If words had any meaning, this was a resignation of his office. The epistle was couched in almost the express terms of Mr. Herries, not many weeks before; which lord Goderich and all the world had rightly looked upon as a resignation, and on which, as a resignation, Mr. Huskisson himself had built his belief that the then government

could not stand. The duke of Wellington read and understood it as a resignation, and as such he laid it immediately before the king, returning to Mr. Huskisson this laconic answer.

"My dear Huskisson,-Your letter of two this morning, which I received at ten, has surprised me much and has given me great concern. I have considered it my duty to lay it before the king."

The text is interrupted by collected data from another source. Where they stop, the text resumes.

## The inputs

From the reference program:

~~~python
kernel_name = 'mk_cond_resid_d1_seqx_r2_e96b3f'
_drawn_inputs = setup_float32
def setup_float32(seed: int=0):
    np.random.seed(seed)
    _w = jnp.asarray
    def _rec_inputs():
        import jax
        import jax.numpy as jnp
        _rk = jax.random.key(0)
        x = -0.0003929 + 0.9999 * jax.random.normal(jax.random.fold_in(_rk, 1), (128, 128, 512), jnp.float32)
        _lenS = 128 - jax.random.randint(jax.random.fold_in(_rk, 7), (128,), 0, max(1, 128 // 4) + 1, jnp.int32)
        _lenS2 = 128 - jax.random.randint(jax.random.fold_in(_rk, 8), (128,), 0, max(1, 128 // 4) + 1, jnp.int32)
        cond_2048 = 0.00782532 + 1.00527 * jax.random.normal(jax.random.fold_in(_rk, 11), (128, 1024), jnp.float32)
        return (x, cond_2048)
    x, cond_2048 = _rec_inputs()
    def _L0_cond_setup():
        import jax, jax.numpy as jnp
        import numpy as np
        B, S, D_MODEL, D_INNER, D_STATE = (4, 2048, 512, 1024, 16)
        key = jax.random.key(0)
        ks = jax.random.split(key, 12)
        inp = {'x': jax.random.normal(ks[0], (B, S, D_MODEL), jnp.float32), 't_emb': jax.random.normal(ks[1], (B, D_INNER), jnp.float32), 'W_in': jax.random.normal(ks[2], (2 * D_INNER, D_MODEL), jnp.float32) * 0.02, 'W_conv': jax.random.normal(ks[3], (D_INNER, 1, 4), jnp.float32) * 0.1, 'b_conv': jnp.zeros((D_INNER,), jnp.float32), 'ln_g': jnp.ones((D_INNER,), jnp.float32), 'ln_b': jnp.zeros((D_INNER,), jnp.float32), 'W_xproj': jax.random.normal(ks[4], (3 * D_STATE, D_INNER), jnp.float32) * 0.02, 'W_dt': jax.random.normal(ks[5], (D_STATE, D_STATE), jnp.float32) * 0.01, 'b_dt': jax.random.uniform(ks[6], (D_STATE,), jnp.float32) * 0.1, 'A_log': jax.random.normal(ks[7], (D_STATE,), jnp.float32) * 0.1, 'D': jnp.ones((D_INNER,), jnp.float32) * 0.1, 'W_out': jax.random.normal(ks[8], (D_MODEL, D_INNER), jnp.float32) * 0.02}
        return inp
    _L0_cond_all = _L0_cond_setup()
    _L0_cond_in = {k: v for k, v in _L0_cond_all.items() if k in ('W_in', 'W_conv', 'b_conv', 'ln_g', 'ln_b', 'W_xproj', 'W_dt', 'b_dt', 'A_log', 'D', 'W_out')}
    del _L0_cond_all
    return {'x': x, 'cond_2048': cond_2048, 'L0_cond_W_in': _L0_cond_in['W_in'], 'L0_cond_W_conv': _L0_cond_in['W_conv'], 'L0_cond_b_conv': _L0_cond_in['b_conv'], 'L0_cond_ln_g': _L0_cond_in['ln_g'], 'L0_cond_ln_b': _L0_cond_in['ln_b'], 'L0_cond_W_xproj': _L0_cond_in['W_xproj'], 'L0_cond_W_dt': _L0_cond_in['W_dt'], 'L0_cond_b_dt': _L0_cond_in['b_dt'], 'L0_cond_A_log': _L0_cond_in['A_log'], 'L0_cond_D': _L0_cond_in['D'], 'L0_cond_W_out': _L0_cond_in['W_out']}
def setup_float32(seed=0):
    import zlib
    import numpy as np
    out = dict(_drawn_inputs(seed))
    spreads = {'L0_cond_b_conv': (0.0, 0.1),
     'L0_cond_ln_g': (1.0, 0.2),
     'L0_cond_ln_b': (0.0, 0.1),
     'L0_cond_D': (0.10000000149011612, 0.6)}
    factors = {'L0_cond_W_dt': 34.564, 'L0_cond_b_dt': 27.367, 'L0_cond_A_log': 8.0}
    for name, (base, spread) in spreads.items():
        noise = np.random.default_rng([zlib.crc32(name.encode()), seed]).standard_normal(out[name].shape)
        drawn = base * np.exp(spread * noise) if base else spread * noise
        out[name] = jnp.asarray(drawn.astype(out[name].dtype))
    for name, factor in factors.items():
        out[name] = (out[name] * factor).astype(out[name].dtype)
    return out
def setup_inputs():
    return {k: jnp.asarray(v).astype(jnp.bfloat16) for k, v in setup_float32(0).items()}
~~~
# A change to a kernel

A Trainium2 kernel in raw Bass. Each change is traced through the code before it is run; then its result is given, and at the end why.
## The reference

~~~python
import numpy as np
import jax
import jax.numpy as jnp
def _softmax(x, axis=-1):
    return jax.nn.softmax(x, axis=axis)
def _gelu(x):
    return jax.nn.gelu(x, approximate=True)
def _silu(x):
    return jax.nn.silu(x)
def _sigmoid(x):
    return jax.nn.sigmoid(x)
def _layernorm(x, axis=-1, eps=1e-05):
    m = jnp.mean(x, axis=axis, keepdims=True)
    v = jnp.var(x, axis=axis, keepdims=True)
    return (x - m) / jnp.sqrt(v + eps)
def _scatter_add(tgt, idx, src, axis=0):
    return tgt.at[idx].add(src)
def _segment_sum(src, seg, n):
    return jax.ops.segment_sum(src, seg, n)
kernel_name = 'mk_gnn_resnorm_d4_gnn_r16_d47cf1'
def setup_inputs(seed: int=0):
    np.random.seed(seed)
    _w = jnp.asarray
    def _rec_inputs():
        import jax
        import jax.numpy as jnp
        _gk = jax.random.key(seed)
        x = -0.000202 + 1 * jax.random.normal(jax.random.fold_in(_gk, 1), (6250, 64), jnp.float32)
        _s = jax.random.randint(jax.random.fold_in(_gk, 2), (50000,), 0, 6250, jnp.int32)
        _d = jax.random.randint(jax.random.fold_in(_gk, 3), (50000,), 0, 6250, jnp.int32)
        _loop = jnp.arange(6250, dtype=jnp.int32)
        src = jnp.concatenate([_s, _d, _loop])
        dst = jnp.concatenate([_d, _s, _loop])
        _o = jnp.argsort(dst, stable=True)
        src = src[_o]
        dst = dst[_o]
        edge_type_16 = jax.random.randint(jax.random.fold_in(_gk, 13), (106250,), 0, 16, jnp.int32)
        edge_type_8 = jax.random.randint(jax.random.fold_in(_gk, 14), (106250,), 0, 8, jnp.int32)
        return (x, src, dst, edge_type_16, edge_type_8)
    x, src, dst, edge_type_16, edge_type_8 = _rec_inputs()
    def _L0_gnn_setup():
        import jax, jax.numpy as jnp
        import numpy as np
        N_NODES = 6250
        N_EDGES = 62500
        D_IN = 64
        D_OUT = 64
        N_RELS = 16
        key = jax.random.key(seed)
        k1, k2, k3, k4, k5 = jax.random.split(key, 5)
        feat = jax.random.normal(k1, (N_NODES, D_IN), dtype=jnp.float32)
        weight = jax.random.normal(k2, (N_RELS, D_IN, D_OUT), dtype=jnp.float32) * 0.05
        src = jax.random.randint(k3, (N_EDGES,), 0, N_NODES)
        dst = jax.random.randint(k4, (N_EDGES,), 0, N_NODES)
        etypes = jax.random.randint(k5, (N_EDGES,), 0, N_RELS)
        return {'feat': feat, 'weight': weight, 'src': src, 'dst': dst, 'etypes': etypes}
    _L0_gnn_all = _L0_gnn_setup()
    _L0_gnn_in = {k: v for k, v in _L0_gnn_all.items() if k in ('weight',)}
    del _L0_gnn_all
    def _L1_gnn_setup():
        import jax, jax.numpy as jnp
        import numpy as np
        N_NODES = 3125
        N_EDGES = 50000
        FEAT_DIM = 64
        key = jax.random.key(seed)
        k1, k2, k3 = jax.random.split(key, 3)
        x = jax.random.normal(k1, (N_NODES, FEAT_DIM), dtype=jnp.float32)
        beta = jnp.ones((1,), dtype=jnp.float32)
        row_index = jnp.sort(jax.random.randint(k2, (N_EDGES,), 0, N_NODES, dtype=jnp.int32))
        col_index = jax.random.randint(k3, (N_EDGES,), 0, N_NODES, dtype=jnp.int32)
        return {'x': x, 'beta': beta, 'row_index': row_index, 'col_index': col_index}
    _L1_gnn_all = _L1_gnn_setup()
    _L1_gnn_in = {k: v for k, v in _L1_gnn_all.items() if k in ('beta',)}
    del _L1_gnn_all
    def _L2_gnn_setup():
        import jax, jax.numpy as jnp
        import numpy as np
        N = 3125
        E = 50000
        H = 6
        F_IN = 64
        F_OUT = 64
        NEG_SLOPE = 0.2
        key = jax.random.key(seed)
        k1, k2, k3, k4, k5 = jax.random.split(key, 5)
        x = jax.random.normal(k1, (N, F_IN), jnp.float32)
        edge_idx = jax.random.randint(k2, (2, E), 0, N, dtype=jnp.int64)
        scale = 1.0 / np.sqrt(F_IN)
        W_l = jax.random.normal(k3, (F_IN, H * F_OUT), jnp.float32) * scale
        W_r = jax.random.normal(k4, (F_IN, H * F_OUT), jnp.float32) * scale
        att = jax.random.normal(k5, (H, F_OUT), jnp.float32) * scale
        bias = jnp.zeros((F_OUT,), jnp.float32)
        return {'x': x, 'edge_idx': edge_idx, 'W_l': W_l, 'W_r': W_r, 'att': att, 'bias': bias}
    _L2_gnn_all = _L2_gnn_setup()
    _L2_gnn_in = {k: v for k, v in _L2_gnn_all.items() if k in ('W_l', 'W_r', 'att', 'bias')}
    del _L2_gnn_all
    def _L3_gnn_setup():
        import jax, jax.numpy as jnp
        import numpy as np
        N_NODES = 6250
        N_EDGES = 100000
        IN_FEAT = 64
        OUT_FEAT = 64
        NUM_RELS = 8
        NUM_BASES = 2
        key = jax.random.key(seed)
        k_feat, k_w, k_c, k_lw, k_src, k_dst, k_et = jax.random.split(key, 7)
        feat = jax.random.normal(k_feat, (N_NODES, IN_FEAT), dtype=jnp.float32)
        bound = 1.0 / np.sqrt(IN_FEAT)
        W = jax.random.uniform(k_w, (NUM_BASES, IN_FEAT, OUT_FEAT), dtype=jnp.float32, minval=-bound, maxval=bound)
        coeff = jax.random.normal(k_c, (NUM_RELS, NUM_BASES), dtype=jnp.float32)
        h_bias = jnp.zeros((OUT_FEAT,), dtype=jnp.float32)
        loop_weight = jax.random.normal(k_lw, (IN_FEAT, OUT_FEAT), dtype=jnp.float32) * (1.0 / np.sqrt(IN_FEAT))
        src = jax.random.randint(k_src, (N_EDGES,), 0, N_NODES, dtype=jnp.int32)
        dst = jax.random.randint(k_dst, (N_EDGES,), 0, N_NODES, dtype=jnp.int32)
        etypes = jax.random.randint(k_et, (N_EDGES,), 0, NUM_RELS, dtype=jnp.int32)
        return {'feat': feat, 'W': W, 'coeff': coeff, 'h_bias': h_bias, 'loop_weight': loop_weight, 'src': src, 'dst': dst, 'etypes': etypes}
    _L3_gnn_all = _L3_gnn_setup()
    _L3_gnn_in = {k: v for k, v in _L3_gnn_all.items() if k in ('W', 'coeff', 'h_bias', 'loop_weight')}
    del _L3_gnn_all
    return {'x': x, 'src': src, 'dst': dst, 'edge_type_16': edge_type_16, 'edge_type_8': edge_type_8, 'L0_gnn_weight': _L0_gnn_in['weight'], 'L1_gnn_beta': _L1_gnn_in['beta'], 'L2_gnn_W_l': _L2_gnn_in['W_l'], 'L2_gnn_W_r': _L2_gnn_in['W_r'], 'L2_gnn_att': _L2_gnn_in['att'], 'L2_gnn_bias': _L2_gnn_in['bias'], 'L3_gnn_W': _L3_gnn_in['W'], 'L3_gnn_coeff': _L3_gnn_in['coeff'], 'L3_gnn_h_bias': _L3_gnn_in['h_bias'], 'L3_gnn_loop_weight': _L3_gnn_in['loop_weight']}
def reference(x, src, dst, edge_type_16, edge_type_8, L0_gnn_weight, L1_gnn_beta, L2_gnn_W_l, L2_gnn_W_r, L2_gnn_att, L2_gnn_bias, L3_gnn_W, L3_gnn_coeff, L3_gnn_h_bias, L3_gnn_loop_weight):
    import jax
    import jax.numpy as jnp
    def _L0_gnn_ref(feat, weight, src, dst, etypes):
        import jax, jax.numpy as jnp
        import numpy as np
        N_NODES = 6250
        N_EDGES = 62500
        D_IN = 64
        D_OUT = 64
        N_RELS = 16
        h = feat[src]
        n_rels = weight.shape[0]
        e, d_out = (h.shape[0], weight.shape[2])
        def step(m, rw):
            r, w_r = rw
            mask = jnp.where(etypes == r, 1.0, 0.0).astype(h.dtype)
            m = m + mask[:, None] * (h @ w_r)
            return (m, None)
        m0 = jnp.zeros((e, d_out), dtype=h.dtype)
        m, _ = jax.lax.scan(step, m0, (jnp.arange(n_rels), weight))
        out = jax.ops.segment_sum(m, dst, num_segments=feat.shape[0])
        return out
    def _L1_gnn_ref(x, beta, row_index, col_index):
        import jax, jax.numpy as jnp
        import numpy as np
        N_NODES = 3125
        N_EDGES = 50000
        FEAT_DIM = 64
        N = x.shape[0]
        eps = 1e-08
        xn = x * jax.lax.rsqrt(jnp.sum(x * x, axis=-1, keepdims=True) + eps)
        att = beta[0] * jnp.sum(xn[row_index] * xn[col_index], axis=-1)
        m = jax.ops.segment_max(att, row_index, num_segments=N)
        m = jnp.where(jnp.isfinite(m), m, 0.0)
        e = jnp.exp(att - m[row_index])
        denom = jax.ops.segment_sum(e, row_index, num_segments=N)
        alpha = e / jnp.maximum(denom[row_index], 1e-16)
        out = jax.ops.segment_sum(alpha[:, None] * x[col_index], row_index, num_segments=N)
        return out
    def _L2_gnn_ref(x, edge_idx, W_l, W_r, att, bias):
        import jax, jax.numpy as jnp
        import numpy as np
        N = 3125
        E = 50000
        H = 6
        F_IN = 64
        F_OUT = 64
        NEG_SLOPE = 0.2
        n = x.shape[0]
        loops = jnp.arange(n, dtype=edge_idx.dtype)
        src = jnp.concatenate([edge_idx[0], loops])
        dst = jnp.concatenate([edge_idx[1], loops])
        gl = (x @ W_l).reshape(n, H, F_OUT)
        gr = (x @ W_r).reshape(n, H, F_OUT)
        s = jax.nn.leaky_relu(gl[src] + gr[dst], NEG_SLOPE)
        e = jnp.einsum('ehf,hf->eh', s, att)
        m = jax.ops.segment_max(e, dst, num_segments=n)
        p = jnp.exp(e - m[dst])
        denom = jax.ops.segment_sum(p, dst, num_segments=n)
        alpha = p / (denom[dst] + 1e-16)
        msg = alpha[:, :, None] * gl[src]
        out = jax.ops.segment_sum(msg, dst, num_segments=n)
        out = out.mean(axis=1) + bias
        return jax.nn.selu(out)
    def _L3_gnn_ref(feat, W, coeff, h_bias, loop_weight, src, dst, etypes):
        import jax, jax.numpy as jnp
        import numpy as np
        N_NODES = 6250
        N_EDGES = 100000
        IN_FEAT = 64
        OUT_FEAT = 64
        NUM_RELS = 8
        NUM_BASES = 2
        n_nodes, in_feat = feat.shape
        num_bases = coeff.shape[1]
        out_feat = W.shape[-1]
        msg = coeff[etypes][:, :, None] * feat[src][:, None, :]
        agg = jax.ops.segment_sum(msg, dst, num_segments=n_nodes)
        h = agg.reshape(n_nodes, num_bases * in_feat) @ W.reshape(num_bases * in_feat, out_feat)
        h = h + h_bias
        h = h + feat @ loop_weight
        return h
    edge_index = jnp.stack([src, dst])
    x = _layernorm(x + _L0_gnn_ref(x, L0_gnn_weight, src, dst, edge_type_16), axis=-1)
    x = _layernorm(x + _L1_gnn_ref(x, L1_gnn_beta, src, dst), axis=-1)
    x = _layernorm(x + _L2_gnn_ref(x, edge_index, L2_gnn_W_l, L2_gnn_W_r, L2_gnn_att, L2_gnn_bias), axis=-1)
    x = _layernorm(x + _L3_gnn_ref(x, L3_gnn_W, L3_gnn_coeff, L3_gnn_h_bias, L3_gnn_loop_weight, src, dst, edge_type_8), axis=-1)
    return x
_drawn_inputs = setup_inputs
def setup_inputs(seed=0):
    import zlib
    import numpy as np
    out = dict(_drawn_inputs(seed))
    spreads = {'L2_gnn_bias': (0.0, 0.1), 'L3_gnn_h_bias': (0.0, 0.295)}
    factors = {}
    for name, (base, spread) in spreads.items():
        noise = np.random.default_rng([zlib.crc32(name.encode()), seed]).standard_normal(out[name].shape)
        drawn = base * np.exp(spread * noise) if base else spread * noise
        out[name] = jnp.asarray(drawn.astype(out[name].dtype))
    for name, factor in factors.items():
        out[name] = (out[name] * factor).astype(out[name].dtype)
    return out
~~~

For such prompt and straightforward conduct Mr. Huskisson was not prepared. He had expected that the minister would entreat him to remain in office, as a person without whom the government would be helpless; he did not seem to have once calculated on the possibility of the duke dispensing with his services. He was in conversation with lord Dudley, when his grace's answer arrived, and astounded him. Lord Dudley, to whom he shewed it, said the duke, was labouring under a mistake, which he would go and clear up. He soon returned however, with the intelligence that the duke maintained, "it is no mistake, it can be no mistake, and it shall be no mistake." Here Mr. Huskisson ought to have stopped short: any step towards explanation was, after this, degradation; to volunteer it farther was to supplicate for permission to remain in office from a master who had thus brought him to his knees. But Mr. Huskisson did not stop here. Lord Dudley was immediately followed by lord Palmerston, commissioned to tell the duke, that Mr. Huskisson was surprised at his grace not having called for any explanation of the vote of the preceding night, and was ready and willing to state to his grace the reasons on which he had acted. The secretary at war was not a

more successful ambassador than the foreign secretary. The answer he brought back was, that, in the view which the duke of Wellington took of the matter, Mr. Huskisson's letter was an absolute and formal resignation, and could not be looked upon in any other light whatever. Even this was not sufficient to recal the placeman to a sense of self-respect. Two ambassadors had failed: he tried the effect of a written explanation of his own, in the following terms.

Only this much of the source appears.